Thanks I'd missed that. Updated test case still fails (I don't have a real world example of this, although I probably have variant cases which are known non-zero):
int test(unsigned i, unsigned j, int a, int b) {
if (0 == (i >> (j | 1)))
return a;
return b;
}
define i32 @test(i32, i32, i32, i32) {
%5 = or i32 %1, 1
%6 = lshr i32 %0, %5
%7 = icmp eq i32 %6, 0
%8 = select i1 %7, i32 %2, i32 %3
ret i32 %8
}
test(unsigned int, unsigned int, int, int):
orl $1, %esi
movl %ecx, %eax
movl %esi, %ecx
shrl %cl, %edi
testl %edi, %edi
cmovnel %eax, %edx
movl %edx, %eax
retq
And by constant:
int test7(unsigned i, unsigned j, int a, int b) {
if (0 == (i >> 7))
return a;
return b;
}
define i32 @test7(i32, i32, i32, i32) {
%5 = icmp ult i32 %0, 128
%6 = select i1 %5, i32 %2, i32 %3
ret i32 %6
}
test7(unsigned int, unsigned int, int, int):
cmpl $128, %edi
cmovael %ecx, %edx
movl %edx, %eax
retq
Although the CMP takes 6 bytes, while using SHR would only take 3 bytes (but would be destructive):
test7(unsigned int, unsigned int, int, int):
shr $0x7,%edi
mov %ecx,%eax
cmove %edx,%eax
retq
Looks like the two address instruction pass analyzes the cmov and sees that the output ultimately needs to go to eax, src1 comes from ecx, and src2 comes from edx. But it doesn't see that the shift needs cl and thus the src map is wrong.

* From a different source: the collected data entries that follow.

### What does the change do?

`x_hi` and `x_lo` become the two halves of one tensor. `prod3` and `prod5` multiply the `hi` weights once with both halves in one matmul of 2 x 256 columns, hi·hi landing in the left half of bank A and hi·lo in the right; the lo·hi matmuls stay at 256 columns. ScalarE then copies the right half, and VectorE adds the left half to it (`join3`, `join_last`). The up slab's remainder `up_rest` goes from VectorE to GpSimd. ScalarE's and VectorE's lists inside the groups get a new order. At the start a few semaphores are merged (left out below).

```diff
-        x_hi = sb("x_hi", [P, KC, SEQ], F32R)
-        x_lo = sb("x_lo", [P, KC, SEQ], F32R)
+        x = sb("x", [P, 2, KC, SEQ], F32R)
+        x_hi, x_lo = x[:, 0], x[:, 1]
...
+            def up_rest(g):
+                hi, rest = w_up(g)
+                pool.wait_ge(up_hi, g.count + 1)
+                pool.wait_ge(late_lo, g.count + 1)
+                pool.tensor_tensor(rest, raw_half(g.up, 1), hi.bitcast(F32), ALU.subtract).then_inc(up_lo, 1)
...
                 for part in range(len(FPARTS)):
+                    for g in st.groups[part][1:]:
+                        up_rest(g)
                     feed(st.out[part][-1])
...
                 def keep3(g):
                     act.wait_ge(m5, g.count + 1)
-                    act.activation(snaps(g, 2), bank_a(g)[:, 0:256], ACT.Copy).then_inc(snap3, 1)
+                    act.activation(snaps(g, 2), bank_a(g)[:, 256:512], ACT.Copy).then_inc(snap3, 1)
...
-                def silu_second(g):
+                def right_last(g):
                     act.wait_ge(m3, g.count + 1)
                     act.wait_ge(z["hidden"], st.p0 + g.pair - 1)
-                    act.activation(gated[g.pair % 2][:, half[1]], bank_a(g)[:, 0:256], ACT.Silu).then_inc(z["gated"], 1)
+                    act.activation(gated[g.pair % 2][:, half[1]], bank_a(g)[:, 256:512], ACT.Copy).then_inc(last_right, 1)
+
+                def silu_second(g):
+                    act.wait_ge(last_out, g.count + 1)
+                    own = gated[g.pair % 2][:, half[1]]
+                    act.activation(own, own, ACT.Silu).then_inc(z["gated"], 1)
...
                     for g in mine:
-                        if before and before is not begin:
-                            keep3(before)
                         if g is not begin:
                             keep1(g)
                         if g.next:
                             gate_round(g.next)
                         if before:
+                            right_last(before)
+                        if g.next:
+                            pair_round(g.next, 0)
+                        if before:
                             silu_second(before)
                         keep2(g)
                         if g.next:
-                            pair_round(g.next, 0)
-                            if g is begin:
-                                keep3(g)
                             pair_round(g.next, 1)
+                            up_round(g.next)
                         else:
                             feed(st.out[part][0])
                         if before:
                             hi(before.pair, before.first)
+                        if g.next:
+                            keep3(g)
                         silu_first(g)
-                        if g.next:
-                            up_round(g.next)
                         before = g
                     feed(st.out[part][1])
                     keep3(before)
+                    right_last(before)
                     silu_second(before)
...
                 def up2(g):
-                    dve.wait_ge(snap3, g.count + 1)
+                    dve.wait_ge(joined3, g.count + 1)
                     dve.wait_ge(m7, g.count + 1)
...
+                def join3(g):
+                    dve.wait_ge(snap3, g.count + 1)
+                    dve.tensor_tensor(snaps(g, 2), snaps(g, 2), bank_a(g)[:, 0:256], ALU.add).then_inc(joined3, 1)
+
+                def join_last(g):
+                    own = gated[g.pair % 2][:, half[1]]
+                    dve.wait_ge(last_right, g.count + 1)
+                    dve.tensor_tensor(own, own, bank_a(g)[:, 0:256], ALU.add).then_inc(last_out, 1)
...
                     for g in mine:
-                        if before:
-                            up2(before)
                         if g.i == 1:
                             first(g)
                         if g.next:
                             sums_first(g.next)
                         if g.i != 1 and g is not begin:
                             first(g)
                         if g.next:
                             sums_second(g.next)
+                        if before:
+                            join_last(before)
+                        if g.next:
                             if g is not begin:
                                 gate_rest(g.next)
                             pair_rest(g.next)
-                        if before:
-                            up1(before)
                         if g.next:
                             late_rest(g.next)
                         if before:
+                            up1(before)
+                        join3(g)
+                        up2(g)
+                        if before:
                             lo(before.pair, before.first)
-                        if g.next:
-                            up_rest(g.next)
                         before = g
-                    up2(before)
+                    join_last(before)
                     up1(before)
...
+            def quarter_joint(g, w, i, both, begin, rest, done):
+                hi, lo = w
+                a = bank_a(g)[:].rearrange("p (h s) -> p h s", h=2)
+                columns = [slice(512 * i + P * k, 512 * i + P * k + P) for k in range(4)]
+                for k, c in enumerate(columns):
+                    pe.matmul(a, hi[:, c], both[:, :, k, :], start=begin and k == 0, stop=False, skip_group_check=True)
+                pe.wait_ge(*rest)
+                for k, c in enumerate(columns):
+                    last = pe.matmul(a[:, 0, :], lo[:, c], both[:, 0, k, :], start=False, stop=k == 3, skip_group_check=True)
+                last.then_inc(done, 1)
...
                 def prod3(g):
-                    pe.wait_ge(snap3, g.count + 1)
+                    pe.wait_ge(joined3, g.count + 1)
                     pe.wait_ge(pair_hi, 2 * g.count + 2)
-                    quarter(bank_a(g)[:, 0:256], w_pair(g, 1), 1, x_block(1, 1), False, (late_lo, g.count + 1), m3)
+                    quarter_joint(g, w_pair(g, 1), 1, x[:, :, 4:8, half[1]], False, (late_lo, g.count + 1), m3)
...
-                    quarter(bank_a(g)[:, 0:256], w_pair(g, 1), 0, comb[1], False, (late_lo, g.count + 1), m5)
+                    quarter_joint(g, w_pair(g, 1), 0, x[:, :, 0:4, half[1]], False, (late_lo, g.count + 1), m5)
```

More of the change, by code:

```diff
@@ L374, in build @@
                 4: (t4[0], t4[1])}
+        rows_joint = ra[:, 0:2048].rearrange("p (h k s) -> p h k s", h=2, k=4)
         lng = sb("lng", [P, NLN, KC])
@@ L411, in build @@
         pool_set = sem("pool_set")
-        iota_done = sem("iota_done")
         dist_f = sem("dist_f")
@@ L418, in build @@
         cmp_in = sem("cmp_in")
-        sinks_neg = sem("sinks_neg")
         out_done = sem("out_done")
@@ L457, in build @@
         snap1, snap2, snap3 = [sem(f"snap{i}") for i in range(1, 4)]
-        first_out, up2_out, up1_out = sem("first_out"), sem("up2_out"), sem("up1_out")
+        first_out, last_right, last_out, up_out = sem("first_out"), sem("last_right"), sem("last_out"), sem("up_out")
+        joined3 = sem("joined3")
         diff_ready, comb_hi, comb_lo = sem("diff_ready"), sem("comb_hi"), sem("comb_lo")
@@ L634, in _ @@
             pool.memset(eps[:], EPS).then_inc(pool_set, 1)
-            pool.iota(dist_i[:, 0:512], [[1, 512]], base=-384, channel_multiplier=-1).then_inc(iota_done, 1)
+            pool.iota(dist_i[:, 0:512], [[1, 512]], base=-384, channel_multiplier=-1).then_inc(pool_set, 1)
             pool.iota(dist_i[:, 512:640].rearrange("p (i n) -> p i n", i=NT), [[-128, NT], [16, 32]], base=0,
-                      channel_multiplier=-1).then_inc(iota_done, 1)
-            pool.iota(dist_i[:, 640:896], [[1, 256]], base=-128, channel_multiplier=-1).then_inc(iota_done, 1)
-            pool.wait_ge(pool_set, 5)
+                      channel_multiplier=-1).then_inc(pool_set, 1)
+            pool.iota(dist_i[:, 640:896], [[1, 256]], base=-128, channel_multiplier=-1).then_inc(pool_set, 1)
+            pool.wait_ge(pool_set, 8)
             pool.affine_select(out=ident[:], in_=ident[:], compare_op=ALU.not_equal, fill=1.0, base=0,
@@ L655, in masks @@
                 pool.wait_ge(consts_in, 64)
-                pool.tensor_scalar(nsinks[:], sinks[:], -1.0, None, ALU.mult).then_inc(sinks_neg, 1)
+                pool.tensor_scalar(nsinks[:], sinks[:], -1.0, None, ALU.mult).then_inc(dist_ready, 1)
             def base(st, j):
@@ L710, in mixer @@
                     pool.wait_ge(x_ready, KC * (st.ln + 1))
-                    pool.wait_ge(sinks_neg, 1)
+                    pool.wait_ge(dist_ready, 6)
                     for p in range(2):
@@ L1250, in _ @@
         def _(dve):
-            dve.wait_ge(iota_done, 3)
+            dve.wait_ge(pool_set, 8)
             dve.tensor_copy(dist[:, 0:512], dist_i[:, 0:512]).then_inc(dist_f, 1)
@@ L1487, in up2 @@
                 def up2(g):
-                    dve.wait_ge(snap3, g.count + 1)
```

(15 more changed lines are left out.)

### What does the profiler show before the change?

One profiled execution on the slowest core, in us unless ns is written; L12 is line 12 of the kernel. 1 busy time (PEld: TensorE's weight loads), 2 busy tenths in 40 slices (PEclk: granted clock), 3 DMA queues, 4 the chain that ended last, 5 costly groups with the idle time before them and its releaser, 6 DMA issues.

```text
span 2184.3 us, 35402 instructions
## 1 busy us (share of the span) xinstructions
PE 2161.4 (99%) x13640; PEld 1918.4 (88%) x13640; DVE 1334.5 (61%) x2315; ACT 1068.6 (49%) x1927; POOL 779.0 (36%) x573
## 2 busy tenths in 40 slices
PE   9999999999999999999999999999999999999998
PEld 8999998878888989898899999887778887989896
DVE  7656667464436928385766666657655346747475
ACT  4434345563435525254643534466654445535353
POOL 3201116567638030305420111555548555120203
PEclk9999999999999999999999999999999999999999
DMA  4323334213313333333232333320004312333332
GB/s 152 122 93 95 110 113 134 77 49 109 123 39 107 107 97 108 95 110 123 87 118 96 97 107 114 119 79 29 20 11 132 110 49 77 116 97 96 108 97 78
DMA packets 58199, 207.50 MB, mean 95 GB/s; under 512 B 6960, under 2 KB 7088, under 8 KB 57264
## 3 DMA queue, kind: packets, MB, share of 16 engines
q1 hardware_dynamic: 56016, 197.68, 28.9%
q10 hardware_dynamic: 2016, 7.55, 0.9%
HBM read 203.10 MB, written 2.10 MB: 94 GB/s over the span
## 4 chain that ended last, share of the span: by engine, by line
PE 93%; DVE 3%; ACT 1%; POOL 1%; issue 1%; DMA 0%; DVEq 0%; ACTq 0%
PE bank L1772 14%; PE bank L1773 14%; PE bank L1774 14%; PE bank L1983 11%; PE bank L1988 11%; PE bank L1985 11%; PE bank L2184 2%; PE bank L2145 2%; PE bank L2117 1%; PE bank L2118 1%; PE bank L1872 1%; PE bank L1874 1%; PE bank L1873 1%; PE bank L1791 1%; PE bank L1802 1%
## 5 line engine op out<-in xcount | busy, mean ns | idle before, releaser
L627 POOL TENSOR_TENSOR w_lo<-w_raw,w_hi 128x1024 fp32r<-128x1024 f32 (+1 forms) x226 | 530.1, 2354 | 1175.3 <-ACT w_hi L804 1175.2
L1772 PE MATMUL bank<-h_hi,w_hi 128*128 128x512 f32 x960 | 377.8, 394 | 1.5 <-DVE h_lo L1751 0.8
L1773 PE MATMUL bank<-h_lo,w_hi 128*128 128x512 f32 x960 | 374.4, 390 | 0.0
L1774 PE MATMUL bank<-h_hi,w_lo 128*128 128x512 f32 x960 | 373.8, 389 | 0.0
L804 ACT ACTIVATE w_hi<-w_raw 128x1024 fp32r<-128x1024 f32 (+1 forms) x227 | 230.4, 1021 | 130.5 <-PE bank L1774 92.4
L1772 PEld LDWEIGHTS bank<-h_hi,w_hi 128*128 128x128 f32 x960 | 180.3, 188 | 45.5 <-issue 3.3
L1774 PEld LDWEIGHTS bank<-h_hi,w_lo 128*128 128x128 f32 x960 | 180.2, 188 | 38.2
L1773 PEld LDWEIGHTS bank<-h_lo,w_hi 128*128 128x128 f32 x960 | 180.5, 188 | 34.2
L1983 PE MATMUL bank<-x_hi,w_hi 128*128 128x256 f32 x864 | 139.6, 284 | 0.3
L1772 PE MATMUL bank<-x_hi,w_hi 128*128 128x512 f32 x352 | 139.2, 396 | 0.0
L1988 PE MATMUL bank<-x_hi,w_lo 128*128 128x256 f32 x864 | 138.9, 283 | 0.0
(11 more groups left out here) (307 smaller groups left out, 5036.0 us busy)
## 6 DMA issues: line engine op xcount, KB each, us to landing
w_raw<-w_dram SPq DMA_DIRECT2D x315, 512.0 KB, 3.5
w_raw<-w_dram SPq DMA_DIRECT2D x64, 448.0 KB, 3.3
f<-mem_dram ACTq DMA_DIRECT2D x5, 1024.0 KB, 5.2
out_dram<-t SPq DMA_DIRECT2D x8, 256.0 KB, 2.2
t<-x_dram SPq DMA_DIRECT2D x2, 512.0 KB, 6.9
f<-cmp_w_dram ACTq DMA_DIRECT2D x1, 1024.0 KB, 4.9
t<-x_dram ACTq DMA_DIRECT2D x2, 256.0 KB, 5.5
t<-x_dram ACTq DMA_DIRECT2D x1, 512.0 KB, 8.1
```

Looks like we had CMOVE before the peep optimizer went crazy and decided to swap it.
You can't merge the shift and the test unless you can prove the shift is by a non-zero amount. Shifts of zero don't update flags.
The first point is fixed, final mov is not there now - https://gcc.godbolt.org/z/4Yc5G7fMq.
Extended Description
llc -mcpu=btver2
1 - we could remove the final move if the CMOVNE was changed/commuted to CMOVE 2 - why aren't we using the ZF flag result from SHR instead of the extra TEST?
gcc gets (1) right, but still doesn't do (2)
Also note, that more recently we use the BMI2 shifts instead which don't update the flags at all.